Make `DedupeIntegration` more memory efficient.
Users reported that the DedupeIntegration can use up a lot of memory, because it keeps a full exception in memory for checking if it has seen this exception already.
Depending on the users code those exception objects can be big because they also include the traceback and local variables (which can be huge).
Idea is now to not save the whole exception but just a hash of the important parts of the exception to decide if we have seen this exception again.
fixes https://github.com/getsentry/sentry-python/issues/3165 fixes https://github.com/getsentry/sentry-python/issues/4327
Codecov Report
:white_check_mark: All modified and coverable lines are covered by tests.
:white_check_mark: Project coverage is 84.58%. Comparing base (9001126) to head (d6ed7a8).

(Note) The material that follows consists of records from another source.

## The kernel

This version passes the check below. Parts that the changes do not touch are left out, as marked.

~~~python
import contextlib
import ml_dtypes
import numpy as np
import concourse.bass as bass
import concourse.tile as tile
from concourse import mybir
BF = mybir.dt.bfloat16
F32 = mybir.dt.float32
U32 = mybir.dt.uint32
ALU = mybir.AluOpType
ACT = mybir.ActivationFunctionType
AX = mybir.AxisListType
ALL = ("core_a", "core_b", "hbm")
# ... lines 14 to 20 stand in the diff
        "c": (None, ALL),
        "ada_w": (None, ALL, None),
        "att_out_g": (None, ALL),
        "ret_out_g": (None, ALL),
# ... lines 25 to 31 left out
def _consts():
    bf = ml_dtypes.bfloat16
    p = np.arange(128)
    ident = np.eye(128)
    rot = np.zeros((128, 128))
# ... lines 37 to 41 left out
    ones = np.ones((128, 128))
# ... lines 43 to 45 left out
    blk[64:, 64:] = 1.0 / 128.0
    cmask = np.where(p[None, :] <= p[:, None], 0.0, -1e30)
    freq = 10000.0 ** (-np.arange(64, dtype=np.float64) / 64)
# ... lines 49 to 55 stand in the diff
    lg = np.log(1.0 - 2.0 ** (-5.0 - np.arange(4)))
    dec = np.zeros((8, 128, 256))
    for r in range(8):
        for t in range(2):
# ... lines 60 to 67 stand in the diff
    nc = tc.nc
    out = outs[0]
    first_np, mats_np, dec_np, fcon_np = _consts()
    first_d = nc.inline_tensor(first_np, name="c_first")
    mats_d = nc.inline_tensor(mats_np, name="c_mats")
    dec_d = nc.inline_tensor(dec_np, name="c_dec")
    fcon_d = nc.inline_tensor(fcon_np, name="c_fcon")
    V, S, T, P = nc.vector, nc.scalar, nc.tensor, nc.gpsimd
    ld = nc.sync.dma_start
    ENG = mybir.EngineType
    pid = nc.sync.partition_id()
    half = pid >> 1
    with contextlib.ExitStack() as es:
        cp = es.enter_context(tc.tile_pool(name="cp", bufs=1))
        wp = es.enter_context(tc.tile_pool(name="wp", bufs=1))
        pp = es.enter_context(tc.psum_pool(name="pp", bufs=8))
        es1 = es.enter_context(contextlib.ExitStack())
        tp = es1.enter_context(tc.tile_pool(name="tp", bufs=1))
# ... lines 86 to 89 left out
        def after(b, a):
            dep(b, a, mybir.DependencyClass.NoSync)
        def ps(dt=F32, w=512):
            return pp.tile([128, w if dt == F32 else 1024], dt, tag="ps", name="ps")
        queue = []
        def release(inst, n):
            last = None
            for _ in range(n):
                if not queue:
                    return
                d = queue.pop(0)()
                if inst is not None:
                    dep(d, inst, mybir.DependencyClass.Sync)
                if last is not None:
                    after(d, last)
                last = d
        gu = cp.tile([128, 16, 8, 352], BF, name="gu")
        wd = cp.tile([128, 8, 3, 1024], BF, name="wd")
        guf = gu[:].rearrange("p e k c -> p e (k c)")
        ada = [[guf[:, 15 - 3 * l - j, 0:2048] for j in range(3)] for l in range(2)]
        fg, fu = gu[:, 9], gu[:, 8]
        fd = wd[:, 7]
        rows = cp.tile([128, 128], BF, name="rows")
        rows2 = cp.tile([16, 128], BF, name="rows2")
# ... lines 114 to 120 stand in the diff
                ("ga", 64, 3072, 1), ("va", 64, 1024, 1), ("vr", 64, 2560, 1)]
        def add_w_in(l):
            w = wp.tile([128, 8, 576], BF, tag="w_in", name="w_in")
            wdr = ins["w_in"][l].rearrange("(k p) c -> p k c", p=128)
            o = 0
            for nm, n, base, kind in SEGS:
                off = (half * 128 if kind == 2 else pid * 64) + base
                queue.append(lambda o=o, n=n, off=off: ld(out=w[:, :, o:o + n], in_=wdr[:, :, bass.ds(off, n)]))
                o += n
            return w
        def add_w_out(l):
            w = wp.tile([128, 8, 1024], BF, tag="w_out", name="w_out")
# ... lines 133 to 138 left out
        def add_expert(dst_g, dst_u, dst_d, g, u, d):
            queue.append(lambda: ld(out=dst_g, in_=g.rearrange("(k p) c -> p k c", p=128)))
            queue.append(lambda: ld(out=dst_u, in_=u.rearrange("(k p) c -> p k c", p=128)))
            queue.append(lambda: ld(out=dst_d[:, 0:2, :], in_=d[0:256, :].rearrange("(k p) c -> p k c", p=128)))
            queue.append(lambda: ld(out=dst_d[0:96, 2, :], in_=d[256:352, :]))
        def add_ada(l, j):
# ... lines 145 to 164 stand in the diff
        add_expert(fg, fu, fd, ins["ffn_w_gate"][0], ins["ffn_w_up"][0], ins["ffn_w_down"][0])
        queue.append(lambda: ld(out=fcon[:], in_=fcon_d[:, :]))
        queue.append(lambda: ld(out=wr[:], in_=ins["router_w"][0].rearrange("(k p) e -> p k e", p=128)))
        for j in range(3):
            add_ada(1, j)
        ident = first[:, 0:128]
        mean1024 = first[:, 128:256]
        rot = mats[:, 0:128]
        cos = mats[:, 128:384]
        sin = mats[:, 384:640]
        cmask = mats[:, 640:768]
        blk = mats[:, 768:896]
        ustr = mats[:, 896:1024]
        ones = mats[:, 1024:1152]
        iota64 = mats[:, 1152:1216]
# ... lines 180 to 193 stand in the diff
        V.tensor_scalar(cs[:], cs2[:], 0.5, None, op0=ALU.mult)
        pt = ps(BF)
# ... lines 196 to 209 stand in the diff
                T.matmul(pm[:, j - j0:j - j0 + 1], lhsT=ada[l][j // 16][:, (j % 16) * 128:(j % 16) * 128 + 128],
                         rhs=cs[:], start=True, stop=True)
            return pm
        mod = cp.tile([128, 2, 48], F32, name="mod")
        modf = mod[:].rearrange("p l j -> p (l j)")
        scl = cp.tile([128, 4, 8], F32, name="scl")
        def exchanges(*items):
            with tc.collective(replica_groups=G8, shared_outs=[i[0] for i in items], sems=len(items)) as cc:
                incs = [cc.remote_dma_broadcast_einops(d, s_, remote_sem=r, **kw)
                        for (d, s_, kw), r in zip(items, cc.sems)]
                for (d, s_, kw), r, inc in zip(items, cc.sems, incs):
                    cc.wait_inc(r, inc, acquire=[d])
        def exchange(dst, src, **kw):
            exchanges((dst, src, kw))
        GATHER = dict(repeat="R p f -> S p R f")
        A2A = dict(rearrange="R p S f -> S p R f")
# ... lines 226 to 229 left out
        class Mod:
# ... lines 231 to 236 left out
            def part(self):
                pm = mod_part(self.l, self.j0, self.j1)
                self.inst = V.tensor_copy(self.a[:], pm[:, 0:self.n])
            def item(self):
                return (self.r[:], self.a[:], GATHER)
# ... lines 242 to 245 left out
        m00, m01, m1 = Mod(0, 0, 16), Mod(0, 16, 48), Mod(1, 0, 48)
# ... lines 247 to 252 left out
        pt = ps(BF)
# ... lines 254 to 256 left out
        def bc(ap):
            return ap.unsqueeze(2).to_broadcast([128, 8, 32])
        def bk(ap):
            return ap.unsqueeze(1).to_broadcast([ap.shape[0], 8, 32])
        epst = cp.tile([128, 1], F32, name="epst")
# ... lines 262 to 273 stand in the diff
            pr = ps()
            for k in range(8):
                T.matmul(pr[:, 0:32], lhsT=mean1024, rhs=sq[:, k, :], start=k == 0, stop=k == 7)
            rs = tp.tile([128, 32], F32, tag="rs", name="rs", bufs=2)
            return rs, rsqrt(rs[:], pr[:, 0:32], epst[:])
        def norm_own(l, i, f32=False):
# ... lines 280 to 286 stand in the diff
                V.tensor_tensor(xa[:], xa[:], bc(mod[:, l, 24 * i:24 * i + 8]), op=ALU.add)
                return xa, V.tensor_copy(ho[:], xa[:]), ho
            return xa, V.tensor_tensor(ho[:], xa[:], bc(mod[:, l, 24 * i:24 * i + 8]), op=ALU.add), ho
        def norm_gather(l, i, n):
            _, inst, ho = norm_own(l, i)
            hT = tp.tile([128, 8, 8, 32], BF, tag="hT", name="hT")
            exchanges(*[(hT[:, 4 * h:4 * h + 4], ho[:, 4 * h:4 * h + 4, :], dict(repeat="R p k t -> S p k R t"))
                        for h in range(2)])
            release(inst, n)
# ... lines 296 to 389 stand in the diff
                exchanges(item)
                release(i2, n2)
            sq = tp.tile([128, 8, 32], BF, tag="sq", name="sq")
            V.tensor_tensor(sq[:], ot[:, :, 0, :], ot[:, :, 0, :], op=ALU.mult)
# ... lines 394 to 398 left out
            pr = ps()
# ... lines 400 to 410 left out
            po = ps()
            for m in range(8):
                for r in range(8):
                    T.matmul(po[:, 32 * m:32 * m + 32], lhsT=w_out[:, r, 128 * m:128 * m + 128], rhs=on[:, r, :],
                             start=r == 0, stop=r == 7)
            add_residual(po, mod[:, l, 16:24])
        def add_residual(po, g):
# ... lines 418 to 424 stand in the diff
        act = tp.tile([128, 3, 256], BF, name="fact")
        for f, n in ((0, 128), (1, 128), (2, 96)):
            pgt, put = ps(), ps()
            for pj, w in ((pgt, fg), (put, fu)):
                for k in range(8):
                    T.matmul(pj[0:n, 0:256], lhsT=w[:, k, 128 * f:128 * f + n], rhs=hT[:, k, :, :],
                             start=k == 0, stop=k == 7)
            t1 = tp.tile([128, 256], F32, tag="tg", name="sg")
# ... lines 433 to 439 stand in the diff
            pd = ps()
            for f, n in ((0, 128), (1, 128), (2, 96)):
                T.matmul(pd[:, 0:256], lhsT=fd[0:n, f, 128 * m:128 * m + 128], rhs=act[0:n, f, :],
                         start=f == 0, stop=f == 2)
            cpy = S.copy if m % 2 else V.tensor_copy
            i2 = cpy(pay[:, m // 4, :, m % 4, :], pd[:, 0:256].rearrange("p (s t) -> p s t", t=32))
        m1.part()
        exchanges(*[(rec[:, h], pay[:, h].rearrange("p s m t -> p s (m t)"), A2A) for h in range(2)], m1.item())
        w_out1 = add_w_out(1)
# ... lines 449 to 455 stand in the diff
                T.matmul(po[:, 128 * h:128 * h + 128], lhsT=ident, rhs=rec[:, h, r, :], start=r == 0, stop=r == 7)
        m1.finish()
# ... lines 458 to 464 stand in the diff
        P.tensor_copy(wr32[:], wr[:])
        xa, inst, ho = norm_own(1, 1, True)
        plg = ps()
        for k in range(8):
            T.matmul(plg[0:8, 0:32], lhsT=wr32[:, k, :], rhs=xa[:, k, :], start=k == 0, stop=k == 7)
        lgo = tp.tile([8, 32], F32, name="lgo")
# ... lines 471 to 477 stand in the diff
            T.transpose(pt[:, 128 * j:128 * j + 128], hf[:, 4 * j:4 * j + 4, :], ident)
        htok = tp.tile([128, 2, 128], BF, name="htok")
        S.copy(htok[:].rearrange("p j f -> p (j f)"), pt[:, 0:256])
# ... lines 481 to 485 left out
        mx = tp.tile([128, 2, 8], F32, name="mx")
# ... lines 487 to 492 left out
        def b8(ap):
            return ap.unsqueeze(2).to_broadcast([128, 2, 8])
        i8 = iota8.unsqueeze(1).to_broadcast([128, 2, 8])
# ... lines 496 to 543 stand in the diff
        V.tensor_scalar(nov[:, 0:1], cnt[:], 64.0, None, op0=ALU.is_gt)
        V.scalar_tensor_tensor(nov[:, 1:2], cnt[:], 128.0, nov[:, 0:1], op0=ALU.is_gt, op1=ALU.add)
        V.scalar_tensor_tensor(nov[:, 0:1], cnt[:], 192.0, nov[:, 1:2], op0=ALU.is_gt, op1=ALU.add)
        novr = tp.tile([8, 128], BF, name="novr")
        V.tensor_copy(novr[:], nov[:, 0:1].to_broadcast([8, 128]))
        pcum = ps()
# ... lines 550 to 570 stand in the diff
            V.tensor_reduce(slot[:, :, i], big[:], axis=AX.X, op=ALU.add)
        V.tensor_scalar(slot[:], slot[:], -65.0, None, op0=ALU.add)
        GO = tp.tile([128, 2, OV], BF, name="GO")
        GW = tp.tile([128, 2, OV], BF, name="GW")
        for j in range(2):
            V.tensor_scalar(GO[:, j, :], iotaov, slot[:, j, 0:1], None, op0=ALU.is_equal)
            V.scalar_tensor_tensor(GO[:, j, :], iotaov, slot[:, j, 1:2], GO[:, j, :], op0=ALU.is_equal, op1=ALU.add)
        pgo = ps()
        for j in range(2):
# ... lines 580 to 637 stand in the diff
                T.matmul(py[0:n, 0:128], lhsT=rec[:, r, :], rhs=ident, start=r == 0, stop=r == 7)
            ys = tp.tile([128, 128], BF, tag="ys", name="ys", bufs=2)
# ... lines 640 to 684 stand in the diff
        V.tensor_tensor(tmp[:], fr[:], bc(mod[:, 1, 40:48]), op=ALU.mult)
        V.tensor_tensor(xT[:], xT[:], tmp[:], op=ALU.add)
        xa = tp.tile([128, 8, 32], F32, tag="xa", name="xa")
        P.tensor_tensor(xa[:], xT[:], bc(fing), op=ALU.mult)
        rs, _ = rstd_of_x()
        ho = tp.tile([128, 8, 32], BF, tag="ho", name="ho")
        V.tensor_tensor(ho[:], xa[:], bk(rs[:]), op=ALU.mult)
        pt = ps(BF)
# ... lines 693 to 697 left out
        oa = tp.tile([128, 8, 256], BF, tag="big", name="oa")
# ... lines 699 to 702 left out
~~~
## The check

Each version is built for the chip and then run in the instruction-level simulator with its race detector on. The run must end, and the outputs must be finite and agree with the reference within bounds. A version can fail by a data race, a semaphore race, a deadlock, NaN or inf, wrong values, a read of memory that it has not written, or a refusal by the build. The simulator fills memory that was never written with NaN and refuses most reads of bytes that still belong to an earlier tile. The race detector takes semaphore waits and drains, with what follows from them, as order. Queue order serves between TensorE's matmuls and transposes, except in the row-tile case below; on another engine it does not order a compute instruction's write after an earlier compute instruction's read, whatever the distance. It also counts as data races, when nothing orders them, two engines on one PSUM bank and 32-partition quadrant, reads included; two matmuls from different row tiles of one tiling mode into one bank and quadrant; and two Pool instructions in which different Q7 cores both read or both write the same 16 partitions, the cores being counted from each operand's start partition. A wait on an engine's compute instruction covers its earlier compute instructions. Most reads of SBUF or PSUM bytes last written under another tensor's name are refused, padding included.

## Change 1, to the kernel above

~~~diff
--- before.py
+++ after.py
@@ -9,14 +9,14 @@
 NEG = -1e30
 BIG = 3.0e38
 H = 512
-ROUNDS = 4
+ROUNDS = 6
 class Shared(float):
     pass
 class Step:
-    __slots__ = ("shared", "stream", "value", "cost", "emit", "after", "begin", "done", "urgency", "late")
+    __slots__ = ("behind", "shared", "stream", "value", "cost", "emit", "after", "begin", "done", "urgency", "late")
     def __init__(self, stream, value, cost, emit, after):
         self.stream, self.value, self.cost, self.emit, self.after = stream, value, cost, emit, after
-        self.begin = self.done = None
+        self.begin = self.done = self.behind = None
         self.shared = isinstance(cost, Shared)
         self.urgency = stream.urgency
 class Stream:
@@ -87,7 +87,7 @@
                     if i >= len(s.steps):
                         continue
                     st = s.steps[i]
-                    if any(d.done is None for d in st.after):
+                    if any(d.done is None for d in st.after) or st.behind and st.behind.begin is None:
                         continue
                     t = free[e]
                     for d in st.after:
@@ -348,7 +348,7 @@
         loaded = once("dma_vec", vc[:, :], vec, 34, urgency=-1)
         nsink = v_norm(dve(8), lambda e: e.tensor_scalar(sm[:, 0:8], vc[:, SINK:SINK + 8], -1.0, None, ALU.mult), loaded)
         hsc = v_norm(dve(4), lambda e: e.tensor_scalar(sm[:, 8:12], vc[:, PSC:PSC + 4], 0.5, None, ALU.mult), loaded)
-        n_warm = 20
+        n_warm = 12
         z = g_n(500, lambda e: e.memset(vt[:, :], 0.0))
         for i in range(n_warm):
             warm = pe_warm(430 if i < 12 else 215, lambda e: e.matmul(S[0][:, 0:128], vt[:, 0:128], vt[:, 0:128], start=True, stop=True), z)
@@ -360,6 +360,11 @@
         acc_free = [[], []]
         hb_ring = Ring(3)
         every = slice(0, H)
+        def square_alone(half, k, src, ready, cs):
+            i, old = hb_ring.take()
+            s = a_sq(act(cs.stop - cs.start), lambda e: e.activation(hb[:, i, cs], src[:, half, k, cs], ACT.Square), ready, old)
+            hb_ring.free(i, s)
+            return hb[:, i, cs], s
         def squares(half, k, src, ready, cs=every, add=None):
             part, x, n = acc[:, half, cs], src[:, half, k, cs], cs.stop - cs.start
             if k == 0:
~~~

Additional details and impacted files
@@ Coverage Diff @@
## master #4446 +/- ##
==========================================
- Coverage 84.60% 84.58% -0.02%
==========================================
Files 158 158
Lines 16463 16463
Branches 2850 2850
==========================================
- Hits 13928 13926 -2
- Misses 1694 1696 +2
Partials 841 841
| Files with missing lines | Coverage Δ | |
|---|---|---|
| sentry_sdk/integrations/dedupe.py | 87.50% <100.00%> (ø) |
@antonpirker can't you just id(exc)?
i thought about that too. but garbage collection moves objects around. so id(exc) could be different when we safe it and when we compare it...
The id() of an object is guaranteed to never change during the life cycle of the object. So taking it.
I will close this in favor of https://github.com/getsentry/sentry-python/pull/4809
Reason: Python reuses memory addresses after garbage collection. Making this path unreliable.